= Hou Fusheng =

Chinese petroleum and chemical engineer

Hou Fusheng (侯芙生; 28 November 1923 – 31 October 2018) was a Chinese petroleum and chemical engineer. He served as deputy chief engineer of Sinopec and was an academician of the Chinese Academy of Engineering.

== Biography ==
Hou was born 28 November 1923 in Wuxi, Jiangsu, China, and attended school in nearby Shanghai. In 1941, when he was in the 12th grade, the Pacific War broke out and the Japanese occupied the Shanghai International Settlement. Unwilling to live under Japanese rule, he left Shanghai for the mountainous region of Fujian. The train he took was bombed by the Japanese in western Zhejiang, and he had to walk the rest of the way to Fujian. In 1943, he was admitted by National Jinan University, which had relocated from Shanghai to Jianyang, Fujian because of the war.

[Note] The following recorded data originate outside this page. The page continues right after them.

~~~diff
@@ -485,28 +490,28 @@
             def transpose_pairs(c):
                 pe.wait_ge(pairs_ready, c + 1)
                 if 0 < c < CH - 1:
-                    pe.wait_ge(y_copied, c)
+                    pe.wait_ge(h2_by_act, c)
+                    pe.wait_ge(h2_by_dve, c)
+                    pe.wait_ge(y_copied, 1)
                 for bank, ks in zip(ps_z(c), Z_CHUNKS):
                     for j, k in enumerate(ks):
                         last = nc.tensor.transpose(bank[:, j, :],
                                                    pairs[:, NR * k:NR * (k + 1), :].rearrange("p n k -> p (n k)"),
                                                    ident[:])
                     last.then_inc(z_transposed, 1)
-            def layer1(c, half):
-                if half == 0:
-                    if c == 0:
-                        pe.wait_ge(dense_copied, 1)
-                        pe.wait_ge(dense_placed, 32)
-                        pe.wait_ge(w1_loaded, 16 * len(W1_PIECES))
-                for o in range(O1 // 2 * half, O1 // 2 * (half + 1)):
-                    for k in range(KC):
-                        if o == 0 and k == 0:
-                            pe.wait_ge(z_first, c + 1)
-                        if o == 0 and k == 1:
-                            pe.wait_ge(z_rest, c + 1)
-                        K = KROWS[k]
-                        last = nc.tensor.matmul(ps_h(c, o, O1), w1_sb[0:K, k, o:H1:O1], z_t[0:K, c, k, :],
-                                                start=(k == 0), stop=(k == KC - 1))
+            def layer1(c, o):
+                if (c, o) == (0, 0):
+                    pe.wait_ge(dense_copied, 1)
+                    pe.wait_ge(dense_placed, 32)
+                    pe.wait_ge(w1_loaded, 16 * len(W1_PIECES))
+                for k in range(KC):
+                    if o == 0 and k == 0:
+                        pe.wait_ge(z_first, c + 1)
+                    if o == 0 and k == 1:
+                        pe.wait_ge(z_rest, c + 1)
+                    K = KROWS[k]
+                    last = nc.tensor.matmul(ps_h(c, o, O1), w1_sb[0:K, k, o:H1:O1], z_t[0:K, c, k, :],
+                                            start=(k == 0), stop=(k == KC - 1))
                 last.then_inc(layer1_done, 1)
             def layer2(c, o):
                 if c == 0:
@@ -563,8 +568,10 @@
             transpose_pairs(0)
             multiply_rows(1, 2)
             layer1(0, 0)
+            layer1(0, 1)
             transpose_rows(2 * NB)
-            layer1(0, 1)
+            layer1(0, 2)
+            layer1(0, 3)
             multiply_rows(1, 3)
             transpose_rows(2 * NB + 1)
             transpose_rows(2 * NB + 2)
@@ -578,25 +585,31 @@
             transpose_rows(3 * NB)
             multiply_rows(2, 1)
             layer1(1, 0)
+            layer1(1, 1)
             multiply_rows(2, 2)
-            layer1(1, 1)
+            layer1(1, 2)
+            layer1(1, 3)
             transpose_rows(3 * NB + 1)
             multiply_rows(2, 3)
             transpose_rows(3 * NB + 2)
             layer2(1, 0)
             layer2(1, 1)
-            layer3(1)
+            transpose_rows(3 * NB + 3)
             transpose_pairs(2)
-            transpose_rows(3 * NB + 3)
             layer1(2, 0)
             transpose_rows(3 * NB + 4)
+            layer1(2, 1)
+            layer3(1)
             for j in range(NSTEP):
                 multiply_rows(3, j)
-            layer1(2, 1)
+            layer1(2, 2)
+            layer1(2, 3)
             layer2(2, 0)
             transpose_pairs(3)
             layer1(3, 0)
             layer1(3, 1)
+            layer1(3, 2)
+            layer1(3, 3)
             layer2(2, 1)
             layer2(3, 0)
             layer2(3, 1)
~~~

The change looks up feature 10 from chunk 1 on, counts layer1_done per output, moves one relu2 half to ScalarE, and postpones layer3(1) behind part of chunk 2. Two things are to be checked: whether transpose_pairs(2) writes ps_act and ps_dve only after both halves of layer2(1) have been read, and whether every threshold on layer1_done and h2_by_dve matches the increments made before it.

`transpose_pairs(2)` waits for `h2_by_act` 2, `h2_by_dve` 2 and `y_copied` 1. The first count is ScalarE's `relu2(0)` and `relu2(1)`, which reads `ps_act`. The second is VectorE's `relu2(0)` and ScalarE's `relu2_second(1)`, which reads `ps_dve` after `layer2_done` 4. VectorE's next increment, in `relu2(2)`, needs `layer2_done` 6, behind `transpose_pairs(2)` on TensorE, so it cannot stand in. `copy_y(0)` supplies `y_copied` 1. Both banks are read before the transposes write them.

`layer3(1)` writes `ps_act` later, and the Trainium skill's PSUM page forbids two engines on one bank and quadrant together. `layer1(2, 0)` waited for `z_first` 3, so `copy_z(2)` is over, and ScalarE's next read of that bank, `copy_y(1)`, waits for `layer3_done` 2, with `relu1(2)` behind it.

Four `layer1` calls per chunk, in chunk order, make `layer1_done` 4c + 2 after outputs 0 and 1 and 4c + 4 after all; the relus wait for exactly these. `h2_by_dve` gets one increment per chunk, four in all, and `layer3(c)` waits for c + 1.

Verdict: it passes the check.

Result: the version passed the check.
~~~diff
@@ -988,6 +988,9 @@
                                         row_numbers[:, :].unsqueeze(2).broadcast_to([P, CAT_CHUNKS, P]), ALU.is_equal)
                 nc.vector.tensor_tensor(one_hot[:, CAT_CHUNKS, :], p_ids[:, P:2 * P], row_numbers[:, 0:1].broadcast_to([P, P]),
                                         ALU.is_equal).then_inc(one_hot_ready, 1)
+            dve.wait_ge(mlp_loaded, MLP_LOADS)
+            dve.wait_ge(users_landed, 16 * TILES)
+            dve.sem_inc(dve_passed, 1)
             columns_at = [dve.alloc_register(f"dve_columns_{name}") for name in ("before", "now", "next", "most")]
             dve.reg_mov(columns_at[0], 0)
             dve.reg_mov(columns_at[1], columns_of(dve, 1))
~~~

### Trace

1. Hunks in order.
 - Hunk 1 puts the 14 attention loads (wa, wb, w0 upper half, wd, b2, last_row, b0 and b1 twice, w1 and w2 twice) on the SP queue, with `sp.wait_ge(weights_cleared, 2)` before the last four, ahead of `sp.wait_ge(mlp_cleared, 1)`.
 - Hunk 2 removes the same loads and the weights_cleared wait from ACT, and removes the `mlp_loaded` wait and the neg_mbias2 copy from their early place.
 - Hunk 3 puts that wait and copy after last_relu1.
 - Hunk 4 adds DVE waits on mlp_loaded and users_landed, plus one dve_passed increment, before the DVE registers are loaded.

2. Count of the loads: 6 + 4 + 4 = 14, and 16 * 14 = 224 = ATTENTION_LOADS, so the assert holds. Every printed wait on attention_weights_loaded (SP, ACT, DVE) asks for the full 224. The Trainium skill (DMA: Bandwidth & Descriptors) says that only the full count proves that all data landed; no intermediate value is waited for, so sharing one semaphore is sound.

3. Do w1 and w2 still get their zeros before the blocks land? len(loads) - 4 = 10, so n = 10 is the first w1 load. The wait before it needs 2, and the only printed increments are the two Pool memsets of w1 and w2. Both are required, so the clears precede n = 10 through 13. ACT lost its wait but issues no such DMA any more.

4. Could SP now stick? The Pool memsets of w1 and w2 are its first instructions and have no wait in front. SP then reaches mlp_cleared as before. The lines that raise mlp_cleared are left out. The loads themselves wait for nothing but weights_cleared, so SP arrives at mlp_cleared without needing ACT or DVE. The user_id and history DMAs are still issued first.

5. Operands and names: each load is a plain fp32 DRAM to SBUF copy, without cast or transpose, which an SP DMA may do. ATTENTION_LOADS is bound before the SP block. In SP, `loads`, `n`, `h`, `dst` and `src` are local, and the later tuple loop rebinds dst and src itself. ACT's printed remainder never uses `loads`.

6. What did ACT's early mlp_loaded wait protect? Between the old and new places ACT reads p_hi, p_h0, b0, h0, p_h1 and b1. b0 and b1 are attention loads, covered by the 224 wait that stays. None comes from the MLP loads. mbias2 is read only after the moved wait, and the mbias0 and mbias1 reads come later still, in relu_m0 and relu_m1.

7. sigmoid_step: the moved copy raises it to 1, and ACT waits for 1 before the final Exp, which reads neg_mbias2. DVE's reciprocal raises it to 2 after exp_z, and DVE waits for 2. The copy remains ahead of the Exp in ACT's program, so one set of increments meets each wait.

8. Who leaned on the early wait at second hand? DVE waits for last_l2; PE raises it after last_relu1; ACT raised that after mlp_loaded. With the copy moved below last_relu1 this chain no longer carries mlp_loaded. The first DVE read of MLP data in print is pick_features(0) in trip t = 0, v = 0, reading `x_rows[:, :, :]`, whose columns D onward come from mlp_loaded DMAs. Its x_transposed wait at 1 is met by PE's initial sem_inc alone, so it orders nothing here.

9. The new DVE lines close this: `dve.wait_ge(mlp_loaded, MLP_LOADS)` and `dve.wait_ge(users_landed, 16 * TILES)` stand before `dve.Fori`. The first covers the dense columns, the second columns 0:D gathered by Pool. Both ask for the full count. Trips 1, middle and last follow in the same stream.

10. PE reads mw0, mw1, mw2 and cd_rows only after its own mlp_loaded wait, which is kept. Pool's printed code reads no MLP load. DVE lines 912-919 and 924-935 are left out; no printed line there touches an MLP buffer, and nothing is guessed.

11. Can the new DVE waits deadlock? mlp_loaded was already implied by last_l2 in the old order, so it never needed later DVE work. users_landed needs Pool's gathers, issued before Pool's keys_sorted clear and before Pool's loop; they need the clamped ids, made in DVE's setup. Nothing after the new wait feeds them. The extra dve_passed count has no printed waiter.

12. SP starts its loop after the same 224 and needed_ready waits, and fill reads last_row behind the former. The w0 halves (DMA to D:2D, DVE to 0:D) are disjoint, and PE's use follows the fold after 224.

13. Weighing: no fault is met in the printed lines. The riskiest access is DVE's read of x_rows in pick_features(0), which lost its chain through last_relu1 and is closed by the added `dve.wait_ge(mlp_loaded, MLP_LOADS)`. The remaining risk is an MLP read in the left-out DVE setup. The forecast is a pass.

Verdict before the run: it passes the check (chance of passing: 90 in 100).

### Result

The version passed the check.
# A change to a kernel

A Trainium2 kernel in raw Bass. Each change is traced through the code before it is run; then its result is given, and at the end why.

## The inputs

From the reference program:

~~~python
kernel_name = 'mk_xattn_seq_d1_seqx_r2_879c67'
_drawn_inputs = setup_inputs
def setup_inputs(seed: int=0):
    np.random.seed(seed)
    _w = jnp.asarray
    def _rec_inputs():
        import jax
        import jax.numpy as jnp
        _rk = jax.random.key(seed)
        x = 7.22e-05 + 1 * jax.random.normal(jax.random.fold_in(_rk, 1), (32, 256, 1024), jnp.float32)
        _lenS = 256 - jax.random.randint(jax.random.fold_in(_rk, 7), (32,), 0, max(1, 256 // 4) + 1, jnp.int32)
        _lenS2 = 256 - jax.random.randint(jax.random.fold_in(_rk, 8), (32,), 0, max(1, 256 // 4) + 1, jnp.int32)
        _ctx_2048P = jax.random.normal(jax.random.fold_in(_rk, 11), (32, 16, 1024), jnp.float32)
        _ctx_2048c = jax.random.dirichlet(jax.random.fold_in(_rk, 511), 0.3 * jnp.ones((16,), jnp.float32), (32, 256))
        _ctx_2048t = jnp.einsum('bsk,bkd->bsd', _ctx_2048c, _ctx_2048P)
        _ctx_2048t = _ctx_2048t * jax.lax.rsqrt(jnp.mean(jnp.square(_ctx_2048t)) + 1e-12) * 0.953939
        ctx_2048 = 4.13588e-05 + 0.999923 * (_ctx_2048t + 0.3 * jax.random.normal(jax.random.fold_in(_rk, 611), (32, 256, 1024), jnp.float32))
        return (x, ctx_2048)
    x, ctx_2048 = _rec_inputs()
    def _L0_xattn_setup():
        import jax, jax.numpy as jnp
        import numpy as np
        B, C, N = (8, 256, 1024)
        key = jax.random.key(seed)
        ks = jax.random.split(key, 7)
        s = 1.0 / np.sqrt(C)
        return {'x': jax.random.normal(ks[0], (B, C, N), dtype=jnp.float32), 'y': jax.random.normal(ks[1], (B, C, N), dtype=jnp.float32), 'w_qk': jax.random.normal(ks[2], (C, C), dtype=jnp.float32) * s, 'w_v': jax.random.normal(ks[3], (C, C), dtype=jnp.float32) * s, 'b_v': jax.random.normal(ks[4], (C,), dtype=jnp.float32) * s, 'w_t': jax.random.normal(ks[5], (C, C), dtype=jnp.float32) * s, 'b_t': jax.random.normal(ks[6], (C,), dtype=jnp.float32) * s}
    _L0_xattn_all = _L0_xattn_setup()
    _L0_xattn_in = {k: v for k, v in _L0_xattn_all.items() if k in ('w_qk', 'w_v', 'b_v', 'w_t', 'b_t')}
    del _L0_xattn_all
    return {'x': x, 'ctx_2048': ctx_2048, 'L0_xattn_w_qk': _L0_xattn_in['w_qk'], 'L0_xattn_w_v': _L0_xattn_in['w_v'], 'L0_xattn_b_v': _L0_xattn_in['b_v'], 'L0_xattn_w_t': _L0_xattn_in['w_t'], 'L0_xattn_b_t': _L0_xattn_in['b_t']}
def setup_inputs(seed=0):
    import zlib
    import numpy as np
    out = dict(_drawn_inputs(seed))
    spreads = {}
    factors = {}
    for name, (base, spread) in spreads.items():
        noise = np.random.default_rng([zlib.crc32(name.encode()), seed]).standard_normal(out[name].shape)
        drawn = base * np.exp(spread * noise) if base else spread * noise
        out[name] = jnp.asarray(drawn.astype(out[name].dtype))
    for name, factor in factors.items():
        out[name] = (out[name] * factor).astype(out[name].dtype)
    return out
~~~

After graduating in 1947 from Jinan University with a B.Sc. degree in chemistry, he spent most of his career in the petroleum industry. He participated in many major projects and served as chief engineer of the Northeast No. 10 Petroleum Works, chief engineer of the Production Department of the Ministry of Petroleum, and deputy chief engineer of the Chinese petroleum giant Sinopec.

He published more than 80 research articles and four books. He was elected an academician of the Chinese Academy of Engineering in 1995.

Hou died on 31 October 2018, at the age of 94.